• DATA EXCERPTS:
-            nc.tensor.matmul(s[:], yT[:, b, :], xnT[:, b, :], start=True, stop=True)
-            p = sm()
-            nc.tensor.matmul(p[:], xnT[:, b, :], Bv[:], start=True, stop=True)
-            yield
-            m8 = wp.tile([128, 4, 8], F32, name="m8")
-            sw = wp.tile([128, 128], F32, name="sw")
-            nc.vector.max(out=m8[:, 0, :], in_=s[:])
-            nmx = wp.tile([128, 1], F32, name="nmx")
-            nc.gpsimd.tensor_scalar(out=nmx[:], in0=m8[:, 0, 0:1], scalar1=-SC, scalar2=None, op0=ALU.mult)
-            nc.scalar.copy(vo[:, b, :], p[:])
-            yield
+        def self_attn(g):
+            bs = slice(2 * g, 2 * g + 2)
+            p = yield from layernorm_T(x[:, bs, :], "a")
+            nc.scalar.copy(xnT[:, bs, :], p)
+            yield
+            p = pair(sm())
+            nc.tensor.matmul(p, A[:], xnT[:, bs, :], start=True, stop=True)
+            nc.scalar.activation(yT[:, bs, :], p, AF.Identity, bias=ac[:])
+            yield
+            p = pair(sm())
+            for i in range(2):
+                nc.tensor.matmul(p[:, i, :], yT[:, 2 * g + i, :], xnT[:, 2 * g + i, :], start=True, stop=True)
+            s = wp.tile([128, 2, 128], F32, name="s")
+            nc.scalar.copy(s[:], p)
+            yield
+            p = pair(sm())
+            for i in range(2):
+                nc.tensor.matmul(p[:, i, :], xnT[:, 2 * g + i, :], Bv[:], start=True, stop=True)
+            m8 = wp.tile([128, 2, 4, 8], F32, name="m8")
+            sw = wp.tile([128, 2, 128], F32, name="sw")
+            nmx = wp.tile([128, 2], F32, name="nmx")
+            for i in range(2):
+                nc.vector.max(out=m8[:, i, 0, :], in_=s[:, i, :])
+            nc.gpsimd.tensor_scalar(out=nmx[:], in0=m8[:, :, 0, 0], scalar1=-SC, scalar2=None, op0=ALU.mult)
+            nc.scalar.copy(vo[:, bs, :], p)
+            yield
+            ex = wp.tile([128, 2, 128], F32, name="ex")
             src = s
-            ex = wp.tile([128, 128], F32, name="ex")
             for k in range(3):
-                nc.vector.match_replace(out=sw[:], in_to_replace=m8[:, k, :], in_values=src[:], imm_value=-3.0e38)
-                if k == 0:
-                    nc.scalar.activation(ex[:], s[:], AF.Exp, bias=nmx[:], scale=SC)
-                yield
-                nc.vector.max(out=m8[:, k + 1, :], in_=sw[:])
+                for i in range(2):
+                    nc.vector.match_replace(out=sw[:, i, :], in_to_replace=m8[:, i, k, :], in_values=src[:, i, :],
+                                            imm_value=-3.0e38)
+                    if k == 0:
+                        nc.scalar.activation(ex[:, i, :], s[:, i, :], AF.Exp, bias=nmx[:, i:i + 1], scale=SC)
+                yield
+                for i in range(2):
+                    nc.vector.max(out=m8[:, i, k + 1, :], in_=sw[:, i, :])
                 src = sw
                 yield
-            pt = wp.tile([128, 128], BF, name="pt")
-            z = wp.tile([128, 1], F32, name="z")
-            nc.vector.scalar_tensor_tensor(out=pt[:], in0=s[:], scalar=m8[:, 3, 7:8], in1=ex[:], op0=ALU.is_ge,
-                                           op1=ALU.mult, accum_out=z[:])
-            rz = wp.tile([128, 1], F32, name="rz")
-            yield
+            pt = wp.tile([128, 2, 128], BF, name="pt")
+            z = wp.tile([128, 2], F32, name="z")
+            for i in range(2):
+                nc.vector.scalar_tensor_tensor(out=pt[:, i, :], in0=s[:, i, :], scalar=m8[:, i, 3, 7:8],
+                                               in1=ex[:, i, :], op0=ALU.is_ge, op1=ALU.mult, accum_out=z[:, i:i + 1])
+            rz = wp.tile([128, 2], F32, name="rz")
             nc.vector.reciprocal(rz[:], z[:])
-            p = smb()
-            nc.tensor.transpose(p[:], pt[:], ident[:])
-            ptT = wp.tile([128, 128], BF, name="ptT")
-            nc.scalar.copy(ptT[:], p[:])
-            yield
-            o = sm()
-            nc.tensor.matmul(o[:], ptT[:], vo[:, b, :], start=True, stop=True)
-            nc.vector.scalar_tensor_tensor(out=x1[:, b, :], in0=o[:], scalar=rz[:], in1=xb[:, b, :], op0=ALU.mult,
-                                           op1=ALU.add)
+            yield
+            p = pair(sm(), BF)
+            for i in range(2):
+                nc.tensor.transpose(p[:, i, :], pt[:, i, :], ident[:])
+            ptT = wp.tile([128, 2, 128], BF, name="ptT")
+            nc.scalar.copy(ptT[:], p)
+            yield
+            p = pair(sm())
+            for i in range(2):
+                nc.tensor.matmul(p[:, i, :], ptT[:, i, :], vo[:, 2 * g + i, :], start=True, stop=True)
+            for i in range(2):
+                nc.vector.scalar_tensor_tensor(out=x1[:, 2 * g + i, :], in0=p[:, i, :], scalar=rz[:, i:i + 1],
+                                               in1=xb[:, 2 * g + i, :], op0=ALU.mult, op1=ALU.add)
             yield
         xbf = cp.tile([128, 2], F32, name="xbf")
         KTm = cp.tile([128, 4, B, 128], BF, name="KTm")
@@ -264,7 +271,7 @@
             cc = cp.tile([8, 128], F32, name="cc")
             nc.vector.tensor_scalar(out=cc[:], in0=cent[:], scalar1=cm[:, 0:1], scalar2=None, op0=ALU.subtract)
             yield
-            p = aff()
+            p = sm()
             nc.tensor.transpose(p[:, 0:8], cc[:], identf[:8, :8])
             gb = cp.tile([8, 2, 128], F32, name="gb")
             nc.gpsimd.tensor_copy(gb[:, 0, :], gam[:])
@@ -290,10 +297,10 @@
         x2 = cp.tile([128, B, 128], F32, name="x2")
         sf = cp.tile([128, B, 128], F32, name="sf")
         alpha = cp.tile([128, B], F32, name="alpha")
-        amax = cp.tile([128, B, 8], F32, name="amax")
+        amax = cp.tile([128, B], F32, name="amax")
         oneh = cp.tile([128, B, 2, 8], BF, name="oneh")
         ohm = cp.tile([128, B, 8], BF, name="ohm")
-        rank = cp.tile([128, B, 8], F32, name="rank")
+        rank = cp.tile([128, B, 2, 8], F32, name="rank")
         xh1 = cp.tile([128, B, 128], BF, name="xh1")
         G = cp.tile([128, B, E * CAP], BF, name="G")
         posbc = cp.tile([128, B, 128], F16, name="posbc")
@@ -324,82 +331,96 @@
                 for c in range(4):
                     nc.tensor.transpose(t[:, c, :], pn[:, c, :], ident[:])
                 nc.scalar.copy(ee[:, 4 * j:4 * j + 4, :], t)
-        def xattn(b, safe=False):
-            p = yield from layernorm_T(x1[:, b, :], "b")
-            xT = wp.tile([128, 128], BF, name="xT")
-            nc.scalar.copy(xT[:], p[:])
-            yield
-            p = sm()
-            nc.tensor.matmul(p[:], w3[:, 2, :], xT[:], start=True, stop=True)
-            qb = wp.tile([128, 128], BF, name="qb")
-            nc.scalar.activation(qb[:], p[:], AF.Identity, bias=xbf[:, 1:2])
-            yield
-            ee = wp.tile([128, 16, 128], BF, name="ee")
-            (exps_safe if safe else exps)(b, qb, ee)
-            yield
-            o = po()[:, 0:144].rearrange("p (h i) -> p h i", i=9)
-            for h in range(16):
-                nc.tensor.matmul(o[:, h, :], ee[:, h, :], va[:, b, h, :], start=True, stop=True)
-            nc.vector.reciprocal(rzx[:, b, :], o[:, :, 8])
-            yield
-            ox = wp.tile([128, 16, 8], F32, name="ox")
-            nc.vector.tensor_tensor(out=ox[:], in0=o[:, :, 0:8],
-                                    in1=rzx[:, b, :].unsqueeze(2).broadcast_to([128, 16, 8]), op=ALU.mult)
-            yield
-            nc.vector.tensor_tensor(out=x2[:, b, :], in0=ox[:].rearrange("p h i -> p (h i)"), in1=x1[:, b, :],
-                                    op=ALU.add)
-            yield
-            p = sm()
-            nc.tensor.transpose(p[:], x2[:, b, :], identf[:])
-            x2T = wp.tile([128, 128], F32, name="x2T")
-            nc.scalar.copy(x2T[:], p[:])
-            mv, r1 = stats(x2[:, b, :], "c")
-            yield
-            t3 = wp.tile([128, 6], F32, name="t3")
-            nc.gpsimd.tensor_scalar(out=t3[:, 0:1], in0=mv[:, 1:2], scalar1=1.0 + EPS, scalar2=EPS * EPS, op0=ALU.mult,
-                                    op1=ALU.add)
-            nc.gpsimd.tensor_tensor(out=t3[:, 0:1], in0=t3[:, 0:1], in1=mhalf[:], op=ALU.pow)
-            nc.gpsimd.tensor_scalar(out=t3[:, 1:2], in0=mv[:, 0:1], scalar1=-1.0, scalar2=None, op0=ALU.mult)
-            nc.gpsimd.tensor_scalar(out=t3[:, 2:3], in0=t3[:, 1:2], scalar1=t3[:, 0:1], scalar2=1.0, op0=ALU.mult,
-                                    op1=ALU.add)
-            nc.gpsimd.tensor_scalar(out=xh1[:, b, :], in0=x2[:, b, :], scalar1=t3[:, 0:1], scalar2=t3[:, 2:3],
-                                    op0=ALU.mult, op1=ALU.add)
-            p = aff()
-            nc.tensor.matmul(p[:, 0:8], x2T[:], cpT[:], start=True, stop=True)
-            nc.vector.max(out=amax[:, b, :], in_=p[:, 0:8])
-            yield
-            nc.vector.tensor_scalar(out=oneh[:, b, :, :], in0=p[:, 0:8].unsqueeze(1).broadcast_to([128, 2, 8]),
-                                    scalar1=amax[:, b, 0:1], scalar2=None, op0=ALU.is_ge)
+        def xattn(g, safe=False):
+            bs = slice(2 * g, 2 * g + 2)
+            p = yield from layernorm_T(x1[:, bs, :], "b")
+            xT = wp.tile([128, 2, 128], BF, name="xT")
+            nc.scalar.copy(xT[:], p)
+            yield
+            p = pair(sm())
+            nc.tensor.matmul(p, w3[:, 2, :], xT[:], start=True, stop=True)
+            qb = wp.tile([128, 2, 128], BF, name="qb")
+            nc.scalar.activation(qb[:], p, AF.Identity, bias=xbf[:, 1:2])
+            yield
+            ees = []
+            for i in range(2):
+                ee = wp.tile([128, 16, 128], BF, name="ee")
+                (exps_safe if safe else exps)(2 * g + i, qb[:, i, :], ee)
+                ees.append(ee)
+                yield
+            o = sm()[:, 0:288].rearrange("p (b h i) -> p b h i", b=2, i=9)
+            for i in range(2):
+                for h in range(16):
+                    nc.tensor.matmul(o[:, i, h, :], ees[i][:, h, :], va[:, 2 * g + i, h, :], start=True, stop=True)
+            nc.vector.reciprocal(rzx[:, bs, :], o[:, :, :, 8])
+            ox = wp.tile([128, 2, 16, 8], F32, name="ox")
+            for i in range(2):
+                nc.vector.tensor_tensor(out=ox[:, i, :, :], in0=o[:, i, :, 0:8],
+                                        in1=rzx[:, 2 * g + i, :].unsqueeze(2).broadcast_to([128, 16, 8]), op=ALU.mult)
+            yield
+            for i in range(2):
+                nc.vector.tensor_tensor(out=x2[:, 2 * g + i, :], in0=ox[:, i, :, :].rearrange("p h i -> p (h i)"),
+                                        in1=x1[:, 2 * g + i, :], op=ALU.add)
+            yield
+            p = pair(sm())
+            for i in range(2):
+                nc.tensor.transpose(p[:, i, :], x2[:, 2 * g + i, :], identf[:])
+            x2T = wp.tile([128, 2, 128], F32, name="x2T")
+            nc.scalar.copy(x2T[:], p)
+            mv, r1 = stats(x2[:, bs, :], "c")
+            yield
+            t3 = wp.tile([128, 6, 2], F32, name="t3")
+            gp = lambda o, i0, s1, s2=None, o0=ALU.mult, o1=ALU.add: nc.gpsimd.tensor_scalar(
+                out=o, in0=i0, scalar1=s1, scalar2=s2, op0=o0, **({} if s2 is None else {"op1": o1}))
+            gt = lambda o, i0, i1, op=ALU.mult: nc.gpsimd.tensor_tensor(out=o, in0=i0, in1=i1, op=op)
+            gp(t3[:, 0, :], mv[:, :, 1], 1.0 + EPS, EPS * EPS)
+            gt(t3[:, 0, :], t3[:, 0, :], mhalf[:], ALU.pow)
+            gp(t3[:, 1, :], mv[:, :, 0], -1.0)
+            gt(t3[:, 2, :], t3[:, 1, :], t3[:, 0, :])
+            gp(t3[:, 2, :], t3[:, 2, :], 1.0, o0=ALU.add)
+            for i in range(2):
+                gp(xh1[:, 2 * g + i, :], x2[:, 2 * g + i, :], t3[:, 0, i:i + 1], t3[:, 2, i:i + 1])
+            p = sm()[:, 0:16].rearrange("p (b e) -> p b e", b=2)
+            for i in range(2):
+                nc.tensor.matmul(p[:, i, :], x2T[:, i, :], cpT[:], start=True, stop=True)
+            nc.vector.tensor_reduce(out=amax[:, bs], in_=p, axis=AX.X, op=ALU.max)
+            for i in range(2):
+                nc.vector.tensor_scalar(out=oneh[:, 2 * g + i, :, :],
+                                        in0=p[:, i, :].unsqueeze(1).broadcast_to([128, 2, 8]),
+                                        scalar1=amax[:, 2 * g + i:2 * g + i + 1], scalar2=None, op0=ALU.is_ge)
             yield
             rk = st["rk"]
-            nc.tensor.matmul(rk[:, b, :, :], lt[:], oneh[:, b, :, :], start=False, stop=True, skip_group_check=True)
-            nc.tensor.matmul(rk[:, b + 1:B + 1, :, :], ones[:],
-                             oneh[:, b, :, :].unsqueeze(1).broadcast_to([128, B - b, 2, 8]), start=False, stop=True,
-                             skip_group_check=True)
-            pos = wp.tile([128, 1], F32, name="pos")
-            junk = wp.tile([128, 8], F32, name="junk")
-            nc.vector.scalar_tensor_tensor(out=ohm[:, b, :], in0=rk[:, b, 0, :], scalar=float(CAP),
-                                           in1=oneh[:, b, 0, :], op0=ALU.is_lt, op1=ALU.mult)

• WHAT IS EXPECTED: Go through the material above and count the lines that contain "from"; answer with the number alone.

• ANSWER SECTION: 3